(Excerpted data)

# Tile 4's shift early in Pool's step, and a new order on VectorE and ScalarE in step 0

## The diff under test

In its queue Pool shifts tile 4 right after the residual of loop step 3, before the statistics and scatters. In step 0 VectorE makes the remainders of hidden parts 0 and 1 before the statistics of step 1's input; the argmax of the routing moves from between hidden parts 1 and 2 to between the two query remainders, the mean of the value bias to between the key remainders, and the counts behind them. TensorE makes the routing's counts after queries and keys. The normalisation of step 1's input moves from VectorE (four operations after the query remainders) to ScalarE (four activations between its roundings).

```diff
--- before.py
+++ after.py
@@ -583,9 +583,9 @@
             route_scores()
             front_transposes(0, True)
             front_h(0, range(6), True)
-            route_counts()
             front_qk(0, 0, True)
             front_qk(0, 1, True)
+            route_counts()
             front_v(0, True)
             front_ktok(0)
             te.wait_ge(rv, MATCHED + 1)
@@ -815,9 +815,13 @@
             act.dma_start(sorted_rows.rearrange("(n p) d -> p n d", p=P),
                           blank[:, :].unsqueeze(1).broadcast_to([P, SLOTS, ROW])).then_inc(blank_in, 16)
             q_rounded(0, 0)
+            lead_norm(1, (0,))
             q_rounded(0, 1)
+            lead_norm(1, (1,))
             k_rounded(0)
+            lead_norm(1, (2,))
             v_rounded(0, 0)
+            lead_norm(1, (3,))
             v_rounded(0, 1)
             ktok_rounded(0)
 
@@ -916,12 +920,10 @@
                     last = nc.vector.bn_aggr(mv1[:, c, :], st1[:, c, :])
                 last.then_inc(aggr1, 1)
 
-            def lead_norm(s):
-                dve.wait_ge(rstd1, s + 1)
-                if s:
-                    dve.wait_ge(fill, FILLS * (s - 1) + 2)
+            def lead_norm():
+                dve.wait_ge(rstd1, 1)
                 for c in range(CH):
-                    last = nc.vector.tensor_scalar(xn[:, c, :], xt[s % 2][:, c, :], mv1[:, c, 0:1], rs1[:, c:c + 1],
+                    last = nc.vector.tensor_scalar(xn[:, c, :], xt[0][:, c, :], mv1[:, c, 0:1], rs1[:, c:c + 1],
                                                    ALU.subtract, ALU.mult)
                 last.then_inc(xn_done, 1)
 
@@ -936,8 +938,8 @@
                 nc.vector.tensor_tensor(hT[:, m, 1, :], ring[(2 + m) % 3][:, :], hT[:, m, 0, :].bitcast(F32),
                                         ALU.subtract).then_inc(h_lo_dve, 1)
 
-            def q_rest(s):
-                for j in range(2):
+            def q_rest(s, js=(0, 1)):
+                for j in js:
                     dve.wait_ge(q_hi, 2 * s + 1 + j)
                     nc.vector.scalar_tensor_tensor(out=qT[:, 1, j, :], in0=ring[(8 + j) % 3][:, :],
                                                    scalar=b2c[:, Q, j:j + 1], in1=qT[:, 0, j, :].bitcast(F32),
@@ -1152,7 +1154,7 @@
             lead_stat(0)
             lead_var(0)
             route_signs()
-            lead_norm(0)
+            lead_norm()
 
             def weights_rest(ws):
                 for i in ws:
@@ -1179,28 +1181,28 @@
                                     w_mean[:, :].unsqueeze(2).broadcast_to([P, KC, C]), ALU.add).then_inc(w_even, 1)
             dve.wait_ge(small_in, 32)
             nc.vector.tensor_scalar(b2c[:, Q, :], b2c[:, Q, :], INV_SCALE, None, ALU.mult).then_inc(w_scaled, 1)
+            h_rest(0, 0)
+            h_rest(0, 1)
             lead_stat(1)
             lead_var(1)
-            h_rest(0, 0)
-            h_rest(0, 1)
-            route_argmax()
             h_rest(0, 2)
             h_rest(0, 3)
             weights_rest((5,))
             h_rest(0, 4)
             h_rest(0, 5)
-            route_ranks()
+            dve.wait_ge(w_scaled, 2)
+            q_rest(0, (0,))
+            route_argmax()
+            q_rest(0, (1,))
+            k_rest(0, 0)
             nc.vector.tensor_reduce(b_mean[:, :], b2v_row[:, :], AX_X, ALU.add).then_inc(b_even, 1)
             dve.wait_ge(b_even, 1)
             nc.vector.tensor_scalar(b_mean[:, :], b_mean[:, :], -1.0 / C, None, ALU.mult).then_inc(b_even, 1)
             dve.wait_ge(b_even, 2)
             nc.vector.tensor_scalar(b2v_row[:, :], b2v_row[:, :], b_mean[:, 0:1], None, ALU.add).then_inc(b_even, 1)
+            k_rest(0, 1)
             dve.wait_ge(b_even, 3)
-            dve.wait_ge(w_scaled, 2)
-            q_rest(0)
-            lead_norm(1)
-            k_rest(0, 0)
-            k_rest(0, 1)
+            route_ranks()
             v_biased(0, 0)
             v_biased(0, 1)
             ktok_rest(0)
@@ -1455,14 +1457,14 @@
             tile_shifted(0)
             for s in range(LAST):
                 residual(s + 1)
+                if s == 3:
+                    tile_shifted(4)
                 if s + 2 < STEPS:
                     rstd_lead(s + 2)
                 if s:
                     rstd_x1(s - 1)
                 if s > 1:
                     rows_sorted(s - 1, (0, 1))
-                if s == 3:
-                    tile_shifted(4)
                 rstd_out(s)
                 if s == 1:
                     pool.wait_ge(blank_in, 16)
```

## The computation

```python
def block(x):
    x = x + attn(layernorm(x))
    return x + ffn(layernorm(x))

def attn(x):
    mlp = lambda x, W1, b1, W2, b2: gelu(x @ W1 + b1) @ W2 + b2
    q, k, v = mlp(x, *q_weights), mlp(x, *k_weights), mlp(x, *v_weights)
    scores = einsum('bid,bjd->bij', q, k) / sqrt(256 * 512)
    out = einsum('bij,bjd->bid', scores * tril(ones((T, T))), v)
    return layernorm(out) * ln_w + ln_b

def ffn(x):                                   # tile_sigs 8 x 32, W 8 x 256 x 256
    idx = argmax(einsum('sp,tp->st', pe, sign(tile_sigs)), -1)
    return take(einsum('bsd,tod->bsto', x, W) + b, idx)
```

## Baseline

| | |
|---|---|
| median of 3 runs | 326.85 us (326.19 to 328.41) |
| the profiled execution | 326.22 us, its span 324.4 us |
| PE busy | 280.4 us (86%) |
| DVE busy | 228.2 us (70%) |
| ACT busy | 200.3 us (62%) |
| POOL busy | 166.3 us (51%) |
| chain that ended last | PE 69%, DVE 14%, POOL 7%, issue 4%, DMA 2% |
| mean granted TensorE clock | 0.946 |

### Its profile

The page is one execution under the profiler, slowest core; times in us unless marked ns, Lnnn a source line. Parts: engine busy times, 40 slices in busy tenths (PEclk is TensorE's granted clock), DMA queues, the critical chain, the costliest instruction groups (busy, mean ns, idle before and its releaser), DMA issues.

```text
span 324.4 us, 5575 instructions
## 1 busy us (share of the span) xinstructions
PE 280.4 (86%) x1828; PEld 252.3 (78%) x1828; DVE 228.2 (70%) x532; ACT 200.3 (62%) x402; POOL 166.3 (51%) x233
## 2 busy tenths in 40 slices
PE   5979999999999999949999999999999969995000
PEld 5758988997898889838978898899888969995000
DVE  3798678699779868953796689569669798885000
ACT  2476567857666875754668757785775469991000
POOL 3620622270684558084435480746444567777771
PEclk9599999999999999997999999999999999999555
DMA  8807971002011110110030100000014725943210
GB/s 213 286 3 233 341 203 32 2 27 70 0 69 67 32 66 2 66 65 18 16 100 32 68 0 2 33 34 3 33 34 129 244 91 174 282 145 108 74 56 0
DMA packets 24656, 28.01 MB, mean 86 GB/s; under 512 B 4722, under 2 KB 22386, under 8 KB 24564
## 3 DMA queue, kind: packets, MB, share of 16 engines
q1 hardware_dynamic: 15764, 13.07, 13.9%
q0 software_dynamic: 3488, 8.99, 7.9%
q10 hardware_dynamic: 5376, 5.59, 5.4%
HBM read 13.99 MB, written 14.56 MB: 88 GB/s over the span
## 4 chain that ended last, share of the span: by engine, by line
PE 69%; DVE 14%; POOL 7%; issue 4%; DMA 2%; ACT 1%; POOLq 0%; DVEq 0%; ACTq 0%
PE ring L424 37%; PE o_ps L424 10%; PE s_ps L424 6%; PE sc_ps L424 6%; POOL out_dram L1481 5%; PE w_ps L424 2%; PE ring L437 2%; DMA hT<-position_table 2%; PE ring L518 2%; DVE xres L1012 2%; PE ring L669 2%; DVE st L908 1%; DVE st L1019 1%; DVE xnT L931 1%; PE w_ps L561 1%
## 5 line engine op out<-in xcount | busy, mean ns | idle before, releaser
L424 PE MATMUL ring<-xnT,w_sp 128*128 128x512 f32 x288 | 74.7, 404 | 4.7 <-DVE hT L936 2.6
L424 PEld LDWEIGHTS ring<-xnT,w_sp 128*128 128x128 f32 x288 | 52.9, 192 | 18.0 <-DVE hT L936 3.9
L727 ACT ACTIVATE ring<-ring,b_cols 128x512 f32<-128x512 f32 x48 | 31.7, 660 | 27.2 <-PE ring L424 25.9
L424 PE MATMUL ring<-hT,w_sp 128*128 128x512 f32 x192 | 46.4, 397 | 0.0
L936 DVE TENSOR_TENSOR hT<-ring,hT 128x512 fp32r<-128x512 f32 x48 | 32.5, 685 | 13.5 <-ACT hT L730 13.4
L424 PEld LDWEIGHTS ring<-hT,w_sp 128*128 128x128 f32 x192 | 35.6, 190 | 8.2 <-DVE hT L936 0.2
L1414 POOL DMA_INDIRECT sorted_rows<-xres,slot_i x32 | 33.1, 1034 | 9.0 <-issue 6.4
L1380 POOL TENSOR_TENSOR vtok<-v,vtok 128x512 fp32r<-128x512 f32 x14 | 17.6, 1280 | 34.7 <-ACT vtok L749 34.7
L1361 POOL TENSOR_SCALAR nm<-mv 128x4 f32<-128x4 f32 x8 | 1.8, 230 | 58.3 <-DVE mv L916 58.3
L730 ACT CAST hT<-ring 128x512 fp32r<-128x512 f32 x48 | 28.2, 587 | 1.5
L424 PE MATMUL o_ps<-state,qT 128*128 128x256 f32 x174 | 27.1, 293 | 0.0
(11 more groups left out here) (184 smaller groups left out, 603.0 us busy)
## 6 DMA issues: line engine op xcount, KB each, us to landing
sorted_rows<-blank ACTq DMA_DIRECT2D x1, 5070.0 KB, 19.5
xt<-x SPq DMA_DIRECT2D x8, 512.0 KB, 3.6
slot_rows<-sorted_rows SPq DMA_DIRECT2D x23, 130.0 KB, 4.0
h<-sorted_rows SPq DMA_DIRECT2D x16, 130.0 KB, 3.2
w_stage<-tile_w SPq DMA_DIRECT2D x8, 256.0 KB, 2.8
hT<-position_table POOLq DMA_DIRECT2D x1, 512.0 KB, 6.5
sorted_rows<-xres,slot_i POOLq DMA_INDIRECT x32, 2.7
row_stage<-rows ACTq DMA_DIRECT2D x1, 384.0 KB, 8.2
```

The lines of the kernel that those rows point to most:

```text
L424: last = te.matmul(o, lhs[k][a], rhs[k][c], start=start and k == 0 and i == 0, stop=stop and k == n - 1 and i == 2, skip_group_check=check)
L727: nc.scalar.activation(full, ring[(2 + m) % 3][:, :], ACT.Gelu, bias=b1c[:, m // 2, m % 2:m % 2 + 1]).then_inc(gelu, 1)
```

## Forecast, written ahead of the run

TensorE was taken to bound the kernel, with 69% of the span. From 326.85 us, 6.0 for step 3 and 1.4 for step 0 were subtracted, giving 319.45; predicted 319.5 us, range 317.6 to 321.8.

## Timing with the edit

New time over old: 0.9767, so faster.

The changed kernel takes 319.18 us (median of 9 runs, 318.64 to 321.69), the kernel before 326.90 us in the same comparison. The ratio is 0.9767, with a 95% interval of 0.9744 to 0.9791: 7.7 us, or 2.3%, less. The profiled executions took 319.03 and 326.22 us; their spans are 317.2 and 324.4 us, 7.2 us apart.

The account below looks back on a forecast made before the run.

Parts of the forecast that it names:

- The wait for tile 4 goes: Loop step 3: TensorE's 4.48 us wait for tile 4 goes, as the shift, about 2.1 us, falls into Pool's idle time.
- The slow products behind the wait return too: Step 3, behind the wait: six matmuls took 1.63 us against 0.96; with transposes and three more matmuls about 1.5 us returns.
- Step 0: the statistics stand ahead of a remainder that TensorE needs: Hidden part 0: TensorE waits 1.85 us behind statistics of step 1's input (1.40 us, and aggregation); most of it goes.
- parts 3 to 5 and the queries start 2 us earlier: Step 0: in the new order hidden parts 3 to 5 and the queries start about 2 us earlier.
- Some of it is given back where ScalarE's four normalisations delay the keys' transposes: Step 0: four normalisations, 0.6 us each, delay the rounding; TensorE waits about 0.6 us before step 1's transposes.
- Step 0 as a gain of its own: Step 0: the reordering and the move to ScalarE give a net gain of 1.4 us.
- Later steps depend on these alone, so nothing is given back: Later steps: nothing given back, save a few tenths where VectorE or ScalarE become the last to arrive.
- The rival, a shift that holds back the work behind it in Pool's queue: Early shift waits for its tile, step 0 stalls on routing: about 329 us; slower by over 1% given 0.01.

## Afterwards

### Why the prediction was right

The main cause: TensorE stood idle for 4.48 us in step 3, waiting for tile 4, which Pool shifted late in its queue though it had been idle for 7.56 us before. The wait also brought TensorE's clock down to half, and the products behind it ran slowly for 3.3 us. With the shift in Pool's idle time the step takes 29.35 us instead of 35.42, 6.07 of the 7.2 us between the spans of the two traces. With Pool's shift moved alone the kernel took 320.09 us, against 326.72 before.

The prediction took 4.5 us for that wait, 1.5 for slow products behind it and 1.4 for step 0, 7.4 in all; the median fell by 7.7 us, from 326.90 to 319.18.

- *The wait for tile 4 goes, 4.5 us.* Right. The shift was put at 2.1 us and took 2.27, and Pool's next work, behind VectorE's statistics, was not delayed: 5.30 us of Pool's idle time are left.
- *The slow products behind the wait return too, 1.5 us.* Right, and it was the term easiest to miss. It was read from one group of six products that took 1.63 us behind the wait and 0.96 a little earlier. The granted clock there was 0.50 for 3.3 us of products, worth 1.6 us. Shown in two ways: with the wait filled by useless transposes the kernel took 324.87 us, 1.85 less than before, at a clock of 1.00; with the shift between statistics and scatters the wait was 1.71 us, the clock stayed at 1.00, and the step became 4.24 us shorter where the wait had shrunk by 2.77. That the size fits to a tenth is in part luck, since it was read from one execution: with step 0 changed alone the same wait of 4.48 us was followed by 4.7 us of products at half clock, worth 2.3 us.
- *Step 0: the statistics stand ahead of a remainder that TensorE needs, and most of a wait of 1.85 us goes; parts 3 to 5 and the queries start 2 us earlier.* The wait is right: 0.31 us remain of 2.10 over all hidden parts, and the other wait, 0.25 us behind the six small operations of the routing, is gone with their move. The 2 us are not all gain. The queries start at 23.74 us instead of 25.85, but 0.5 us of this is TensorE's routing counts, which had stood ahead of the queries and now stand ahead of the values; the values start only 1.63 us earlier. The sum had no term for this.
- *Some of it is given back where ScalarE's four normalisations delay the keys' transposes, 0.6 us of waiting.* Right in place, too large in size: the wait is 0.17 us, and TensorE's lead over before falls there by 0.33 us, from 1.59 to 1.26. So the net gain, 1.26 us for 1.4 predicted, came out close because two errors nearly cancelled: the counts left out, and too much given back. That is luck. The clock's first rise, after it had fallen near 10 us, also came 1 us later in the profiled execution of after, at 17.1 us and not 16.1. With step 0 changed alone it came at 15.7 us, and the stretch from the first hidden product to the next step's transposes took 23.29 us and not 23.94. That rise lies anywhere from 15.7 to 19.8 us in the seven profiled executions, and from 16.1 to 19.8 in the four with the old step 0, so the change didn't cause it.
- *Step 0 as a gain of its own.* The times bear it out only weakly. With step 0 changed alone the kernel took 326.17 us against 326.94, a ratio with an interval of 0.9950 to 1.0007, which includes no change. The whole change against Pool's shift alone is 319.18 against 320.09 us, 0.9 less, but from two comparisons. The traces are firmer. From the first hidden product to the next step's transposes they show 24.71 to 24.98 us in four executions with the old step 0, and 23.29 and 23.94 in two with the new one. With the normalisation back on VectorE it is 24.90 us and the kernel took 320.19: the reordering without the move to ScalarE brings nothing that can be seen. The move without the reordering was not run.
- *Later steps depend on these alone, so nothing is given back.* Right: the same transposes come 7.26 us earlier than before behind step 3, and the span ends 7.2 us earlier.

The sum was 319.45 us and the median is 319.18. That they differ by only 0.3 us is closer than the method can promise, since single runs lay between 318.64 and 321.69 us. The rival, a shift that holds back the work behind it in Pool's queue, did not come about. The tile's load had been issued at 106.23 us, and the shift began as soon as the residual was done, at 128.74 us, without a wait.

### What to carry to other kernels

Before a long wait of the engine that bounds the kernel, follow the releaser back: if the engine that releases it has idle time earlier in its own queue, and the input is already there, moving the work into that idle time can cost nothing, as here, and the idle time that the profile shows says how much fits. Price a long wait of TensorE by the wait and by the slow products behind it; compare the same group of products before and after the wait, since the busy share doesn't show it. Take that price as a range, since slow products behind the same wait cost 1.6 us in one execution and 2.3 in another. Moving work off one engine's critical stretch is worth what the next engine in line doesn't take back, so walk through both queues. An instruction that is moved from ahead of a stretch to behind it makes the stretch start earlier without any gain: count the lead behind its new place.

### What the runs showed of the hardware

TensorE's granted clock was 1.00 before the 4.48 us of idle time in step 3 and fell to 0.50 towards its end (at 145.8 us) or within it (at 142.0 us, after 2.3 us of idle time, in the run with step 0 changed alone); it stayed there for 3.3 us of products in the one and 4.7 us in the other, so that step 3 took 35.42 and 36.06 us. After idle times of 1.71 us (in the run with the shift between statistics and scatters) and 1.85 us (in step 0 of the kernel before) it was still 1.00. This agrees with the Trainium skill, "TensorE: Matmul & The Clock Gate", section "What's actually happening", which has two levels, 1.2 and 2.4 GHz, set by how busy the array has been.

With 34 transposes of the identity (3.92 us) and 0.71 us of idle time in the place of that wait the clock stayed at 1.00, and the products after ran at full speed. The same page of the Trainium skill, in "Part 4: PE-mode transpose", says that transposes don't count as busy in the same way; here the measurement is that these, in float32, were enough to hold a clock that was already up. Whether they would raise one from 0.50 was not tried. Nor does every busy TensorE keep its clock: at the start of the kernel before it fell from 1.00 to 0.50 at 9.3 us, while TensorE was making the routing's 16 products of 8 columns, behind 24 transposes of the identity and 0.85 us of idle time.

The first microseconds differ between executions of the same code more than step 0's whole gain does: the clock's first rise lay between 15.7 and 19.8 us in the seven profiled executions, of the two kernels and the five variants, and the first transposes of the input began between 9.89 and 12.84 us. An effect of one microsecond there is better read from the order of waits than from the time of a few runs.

(End Excerpted data)

Problem statement:
For every line above that includes the word "full", return the line.

Reply:
L727: nc.scalar.activation(full, ring[(2 + m) % 3][:, :], ACT.Gelu, bias=b1c[:, m // 2, m % 2:m % 2 + 1]).then_inc(gelu, 1)
With 34 transposes of the identity (3.92 us) and 0.71 us of idle time in the place of that wait the clock stayed at 1.00, and the products after ran at full speed. The same page of the Trainium skill, in "Part 4: PE-mode transpose", says that transposes don't count as busy in the same way; here the measurement is that these, in float32, were enough to hold a clock that was already up. Whether they would raise one from 0.50 was not tried. Nor does every busy TensorE keep its clock: at the start of the kernel before it fell from 1.00 to 0.50 at 9.3 us, while TensorE was making the routing's 16 products of 8 columns, behind 24 transposes of the identity and 0.85 us of idle time.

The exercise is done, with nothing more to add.